How many British families this year will have at least one copy of Routledge’s The Children’s Haggadah at their Seder table? I’ve done some rigorous statistical analysis and the answer is “loads and loads”.
The Children’s Haggadah was first published in Berlin in 1933 as Die Haggadah Des Kindes and appears to have been translated into English in the same year. It remains incredibly popular, despite the enormous range of other Haggadot on the market, including many designed for children — and it crosses denominations in its appeal.
The earliest copy in my family was presented to my mother (who turns 80 this Pesach Shabbat), “for good progress in Gosforth Hebrew classes”. It was printed in 1942 and the paper is yellow and very soft —presumably because higher quality paper wasn’t available during the war.
A lot of the enduring appeal has to do with nostalgia. Parents who remember it fondly from their own childhood buy copies for their children, and so it goes on. But I think it’s also because it has really stood the test of time.
The illustrations from The Children’s Haggadah are etched into the consciousness of thousands of Jews who grew up with it. There’s the afikomen page, for example, with a family sitting round the Seder table. (A friend points out that the girl’s dress has ridden up and her garter belt is showing, which caused much hilarity at her own childhood Seder).
There’s the vignette on the back cover of a little boy asleep, cuddling a copy of the very same Haggadah and still wearing his kippah. And the bucolic scene for “Next year in Jerusalem”, in which pioneers work on the sun-drenched land, accompanied by a camel, some sheep and — rather surprisingly — a duck.
The text design is exemplary, with huge, clear type, both in Hebrew and in English, and each section easily identifiable because the first word is in red, making it super easy to follow.
But, of course, the real stand-out feature is the moving parts. Pull a tab and help Pharaoh’s daughter rescue Moses from the bulrushes; pull another and watch the Egyptians drown…
…Except that they don’t! Because all the tabs are broken! The Egyptians, instead of drowning, remain permanently submerged.

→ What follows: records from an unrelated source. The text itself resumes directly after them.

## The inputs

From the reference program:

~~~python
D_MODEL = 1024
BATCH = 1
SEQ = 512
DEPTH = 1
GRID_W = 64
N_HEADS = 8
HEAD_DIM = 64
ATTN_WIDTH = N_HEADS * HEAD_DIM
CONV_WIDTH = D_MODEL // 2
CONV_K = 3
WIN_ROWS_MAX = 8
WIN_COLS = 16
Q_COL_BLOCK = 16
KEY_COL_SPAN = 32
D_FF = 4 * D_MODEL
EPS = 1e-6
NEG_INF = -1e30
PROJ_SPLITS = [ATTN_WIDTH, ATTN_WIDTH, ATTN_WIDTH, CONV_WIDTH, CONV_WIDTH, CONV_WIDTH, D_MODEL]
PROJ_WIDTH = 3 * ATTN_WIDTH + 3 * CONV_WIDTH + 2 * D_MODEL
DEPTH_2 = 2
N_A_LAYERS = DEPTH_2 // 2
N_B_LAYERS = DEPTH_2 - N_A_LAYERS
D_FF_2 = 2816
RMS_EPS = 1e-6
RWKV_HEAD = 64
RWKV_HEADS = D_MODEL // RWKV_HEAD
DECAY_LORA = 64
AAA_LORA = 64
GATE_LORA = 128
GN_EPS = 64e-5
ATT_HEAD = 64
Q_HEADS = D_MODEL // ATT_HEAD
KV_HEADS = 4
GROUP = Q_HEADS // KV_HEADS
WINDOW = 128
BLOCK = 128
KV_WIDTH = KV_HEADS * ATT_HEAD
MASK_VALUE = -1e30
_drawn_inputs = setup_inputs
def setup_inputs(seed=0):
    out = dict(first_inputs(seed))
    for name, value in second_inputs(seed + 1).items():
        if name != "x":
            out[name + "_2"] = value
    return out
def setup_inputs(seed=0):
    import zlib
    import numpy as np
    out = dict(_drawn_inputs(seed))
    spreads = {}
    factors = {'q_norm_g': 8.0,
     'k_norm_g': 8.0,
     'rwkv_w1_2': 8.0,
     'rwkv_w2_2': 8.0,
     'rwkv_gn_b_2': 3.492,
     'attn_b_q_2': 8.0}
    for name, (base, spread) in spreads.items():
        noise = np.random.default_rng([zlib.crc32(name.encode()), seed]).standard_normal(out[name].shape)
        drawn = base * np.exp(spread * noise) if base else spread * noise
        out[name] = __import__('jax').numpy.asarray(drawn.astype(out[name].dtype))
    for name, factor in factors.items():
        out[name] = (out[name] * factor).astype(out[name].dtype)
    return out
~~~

The spinning wheel of plagues is dislodged so that it will only turn if you put a finger in the middle to hold it in place. I have found just one person whose childhood copy is still intact, a situation that one might describe as a miracle like the parting of the Red Sea.
Yet, strangely, it doesn’t seem to matter. The Children’s Haggadah is a rare example of an object where the very fact of it not working properly adds to its charm. People describe their damaged copies in gleeful tones. This may be because the precise way in which each copy doesn’t work individualises it, so people feel extra affectionate when they’re reunited with it each year.
These days, many families create interactive, child-centred Seders but, until quite recently, children were expected to sit at the table for many hours, while the four questions that the youngest of them had asked at the beginning were answered, at great length and in Hebrew — a language that they could probably read but not understand. Little wonder that the illustrations in this Haggadah were stared at, the wheel turned, the tabs pulled, again and again, until every page of the book became unforgettably familiar.
A 1952 advertisement for the Haggadah in the JC reads, “The pictures, many of which are ingeniously constructed to move, with fascinating results, are not the least delightful features of the whole praiseworthy production.” The advertising copywriter in question could have done with some lessons in being punchy and to the point— but the general sentiment is definitely correct.
Pesach is a festival of memory, and this Haggadah is self-fulfilling in that respect; our battered copies, with their matzah crumbs and wine stains and dedications on the flyleaf, link us to many decades of bygone Seders and to the people who sat round the table with us.